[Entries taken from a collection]
######

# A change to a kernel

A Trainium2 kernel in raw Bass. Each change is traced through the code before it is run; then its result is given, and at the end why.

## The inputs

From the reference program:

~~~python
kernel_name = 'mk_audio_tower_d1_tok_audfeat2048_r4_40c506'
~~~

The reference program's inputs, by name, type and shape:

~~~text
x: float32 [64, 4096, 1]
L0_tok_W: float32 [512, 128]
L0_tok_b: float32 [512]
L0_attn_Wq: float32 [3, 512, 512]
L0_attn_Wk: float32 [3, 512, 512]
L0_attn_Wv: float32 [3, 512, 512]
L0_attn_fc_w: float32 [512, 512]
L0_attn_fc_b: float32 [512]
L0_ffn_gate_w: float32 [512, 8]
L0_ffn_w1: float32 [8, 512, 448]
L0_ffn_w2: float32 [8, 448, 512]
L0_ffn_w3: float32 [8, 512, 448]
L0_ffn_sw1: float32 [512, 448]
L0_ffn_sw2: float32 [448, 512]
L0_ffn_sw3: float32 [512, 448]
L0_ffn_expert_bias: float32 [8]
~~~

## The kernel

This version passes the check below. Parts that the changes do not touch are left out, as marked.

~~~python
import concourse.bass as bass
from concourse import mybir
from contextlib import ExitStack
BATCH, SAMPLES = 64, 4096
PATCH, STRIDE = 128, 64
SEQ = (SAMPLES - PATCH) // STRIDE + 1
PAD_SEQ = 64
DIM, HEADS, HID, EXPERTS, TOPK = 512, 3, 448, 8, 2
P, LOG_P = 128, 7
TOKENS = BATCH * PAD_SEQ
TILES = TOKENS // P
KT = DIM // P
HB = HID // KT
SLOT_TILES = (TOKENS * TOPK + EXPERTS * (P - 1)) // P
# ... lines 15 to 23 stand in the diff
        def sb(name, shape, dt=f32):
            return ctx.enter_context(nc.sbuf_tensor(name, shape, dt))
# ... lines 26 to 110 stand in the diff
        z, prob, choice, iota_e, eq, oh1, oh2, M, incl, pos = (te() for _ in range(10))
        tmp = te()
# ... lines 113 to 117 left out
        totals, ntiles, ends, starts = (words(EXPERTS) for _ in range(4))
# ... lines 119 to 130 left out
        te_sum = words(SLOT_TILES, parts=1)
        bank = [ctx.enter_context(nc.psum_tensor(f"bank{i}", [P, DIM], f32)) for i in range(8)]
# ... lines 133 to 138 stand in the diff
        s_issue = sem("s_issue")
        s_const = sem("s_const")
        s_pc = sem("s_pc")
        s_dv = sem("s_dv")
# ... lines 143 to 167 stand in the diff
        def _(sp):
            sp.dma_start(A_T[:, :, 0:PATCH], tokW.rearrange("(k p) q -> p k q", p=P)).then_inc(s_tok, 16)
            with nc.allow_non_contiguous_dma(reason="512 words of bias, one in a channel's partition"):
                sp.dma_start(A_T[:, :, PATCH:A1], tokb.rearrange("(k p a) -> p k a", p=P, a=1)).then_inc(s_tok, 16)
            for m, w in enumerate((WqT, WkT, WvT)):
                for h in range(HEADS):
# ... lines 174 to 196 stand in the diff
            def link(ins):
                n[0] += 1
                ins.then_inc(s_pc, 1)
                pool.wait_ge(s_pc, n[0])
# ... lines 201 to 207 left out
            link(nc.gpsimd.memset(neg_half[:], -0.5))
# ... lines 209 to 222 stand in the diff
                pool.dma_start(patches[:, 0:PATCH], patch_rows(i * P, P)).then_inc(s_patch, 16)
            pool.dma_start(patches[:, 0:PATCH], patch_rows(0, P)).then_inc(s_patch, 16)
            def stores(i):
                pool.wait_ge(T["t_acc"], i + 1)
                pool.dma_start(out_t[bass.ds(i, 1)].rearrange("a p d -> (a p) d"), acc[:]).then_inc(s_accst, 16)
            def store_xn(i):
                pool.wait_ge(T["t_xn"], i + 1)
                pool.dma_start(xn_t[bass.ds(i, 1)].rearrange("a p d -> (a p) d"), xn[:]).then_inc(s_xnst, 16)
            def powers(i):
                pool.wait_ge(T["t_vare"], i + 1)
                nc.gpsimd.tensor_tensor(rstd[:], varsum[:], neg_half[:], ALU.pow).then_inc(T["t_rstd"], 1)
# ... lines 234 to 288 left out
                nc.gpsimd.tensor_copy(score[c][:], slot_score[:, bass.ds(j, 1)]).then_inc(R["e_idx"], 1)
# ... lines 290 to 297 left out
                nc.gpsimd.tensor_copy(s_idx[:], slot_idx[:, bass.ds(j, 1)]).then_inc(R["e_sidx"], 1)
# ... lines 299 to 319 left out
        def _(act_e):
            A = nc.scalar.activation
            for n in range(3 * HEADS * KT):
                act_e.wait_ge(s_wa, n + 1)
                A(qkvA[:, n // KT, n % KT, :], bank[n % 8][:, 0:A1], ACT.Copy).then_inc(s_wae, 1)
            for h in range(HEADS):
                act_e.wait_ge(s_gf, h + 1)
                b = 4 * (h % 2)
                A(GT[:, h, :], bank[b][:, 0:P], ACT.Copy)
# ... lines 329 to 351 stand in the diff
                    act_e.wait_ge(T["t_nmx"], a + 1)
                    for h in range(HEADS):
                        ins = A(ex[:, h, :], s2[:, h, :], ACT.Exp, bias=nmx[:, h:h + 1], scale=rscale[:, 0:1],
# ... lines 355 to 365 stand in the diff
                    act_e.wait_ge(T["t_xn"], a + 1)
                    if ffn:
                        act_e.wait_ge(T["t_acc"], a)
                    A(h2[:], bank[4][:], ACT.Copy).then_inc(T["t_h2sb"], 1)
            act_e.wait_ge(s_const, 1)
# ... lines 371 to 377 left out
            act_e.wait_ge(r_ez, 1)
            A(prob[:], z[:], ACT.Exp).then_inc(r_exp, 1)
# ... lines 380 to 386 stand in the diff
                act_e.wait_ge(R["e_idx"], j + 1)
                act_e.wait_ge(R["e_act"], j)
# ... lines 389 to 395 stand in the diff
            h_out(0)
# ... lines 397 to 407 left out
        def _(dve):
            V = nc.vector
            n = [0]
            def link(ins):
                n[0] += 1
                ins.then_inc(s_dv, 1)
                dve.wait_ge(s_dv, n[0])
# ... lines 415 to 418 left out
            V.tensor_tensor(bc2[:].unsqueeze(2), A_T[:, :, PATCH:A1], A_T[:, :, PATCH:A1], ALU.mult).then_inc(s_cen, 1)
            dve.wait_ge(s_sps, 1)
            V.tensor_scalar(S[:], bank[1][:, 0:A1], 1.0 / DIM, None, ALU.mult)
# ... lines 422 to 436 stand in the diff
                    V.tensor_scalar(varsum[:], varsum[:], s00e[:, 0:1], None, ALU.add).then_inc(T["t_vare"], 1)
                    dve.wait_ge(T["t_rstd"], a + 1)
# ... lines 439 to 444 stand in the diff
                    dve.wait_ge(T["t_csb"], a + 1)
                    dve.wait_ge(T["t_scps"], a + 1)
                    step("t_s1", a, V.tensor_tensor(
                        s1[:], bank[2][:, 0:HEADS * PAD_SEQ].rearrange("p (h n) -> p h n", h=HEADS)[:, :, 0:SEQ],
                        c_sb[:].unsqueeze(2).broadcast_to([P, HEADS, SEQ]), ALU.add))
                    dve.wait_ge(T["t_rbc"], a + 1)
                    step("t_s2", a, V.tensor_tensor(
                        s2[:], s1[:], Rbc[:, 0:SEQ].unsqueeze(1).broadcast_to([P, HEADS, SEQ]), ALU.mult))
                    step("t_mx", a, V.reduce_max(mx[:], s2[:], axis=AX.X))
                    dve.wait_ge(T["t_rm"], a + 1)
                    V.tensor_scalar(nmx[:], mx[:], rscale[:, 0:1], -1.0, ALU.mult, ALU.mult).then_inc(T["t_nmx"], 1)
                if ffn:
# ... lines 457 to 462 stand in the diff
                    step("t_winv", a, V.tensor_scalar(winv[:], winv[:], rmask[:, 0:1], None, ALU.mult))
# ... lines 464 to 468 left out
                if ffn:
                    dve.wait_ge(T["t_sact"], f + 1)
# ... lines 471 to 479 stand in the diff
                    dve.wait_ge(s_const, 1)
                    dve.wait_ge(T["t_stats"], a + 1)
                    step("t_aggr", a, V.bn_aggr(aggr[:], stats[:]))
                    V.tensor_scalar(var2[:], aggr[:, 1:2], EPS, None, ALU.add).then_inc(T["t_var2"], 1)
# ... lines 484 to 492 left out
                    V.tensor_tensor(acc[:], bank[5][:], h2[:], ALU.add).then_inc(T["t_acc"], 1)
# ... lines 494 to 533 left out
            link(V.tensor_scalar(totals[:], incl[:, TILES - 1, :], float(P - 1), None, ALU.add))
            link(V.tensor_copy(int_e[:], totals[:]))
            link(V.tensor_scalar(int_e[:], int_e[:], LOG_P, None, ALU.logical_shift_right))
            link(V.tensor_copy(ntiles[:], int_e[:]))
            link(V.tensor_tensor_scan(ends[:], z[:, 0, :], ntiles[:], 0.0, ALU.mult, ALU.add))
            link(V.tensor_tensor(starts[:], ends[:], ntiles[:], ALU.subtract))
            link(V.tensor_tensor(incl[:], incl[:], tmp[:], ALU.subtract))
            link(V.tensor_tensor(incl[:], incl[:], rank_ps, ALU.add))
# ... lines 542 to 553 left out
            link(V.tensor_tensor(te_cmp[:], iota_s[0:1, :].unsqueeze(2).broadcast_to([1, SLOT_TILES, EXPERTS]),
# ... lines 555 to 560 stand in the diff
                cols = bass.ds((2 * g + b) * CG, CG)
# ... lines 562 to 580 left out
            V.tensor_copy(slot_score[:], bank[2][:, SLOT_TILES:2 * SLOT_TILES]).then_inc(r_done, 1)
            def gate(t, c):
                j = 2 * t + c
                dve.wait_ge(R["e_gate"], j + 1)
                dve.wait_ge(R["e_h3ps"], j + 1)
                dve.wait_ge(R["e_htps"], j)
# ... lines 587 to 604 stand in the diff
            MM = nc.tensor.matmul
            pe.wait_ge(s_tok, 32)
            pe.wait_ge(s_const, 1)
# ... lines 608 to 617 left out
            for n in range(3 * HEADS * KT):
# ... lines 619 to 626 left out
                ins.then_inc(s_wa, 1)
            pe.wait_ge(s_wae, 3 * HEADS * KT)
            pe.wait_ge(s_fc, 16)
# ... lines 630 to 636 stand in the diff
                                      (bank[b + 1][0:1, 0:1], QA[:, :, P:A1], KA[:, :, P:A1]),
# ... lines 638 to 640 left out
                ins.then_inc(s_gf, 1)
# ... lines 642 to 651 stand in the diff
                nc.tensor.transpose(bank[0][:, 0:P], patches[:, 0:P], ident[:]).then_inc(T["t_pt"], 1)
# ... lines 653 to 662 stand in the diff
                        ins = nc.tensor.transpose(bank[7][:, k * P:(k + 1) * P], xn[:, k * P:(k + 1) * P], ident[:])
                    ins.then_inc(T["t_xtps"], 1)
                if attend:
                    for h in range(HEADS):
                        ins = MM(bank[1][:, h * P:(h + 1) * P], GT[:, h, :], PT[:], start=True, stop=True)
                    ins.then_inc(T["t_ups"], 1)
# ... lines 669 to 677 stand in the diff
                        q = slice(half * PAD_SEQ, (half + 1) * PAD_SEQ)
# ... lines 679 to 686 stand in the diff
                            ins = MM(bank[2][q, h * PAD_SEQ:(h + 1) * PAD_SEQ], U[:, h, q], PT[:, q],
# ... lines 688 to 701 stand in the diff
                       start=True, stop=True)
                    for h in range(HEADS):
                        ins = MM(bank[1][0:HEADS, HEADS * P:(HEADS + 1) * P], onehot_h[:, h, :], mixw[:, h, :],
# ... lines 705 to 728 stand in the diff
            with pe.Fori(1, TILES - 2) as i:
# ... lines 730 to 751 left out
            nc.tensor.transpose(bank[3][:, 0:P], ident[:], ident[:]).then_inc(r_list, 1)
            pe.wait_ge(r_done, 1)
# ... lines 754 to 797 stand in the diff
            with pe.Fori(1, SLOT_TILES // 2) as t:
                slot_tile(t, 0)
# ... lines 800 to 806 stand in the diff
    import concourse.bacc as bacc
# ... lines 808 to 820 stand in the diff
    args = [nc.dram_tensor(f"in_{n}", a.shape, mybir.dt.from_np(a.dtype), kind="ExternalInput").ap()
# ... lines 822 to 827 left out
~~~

######

* Exercise brief
Copy out, word for word, the part of the entries above that begins at the line with "# ... lines 389 to 395 stand in the diff" and ends at the line with "a, V.bn_aggr(aggr[:], stats[:]))", including both.

* Answer area
# ... lines 389 to 395 stand in the diff
            h_out(0)
# ... lines 397 to 407 left out
        def _(dve):
            V = nc.vector
            n = [0]
            def link(ins):
                n[0] += 1
                ins.then_inc(s_dv, 1)
                dve.wait_ge(s_dv, n[0])
# ... lines 415 to 418 left out
            V.tensor_tensor(bc2[:].unsqueeze(2), A_T[:, :, PATCH:A1], A_T[:, :, PATCH:A1], ALU.mult).then_inc(s_cen, 1)
            dve.wait_ge(s_sps, 1)
            V.tensor_scalar(S[:], bank[1][:, 0:A1], 1.0 / DIM, None, ALU.mult)
# ... lines 422 to 436 stand in the diff
                    V.tensor_scalar(varsum[:], varsum[:], s00e[:, 0:1], None, ALU.add).then_inc(T["t_vare"], 1)
                    dve.wait_ge(T["t_rstd"], a + 1)
# ... lines 439 to 444 stand in the diff
                    dve.wait_ge(T["t_csb"], a + 1)
                    dve.wait_ge(T["t_scps"], a + 1)
                    step("t_s1", a, V.tensor_tensor(
                        s1[:], bank[2][:, 0:HEADS * PAD_SEQ].rearrange("p (h n) -> p h n", h=HEADS)[:, :, 0:SEQ],
                        c_sb[:].unsqueeze(2).broadcast_to([P, HEADS, SEQ]), ALU.add))
                    dve.wait_ge(T["t_rbc"], a + 1)
                    step("t_s2", a, V.tensor_tensor(
                        s2[:], s1[:], Rbc[:, 0:SEQ].unsqueeze(1).broadcast_to([P, HEADS, SEQ]), ALU.mult))
                    step("t_mx", a, V.reduce_max(mx[:], s2[:], axis=AX.X))
                    dve.wait_ge(T["t_rm"], a + 1)
                    V.tensor_scalar(nmx[:], mx[:], rscale[:, 0:1], -1.0, ALU.mult, ALU.mult).then_inc(T["t_nmx"], 1)
                if ffn:
# ... lines 457 to 462 stand in the diff
                    step("t_winv", a, V.tensor_scalar(winv[:], winv[:], rmask[:, 0:1], None, ALU.mult))
# ... lines 464 to 468 left out
                if ffn:
                    dve.wait_ge(T["t_sact"], f + 1)
# ... lines 471 to 479 stand in the diff
                    dve.wait_ge(s_const, 1)
                    dve.wait_ge(T["t_stats"], a + 1)
                    step("t_aggr", a, V.bn_aggr(aggr[:], stats[:]))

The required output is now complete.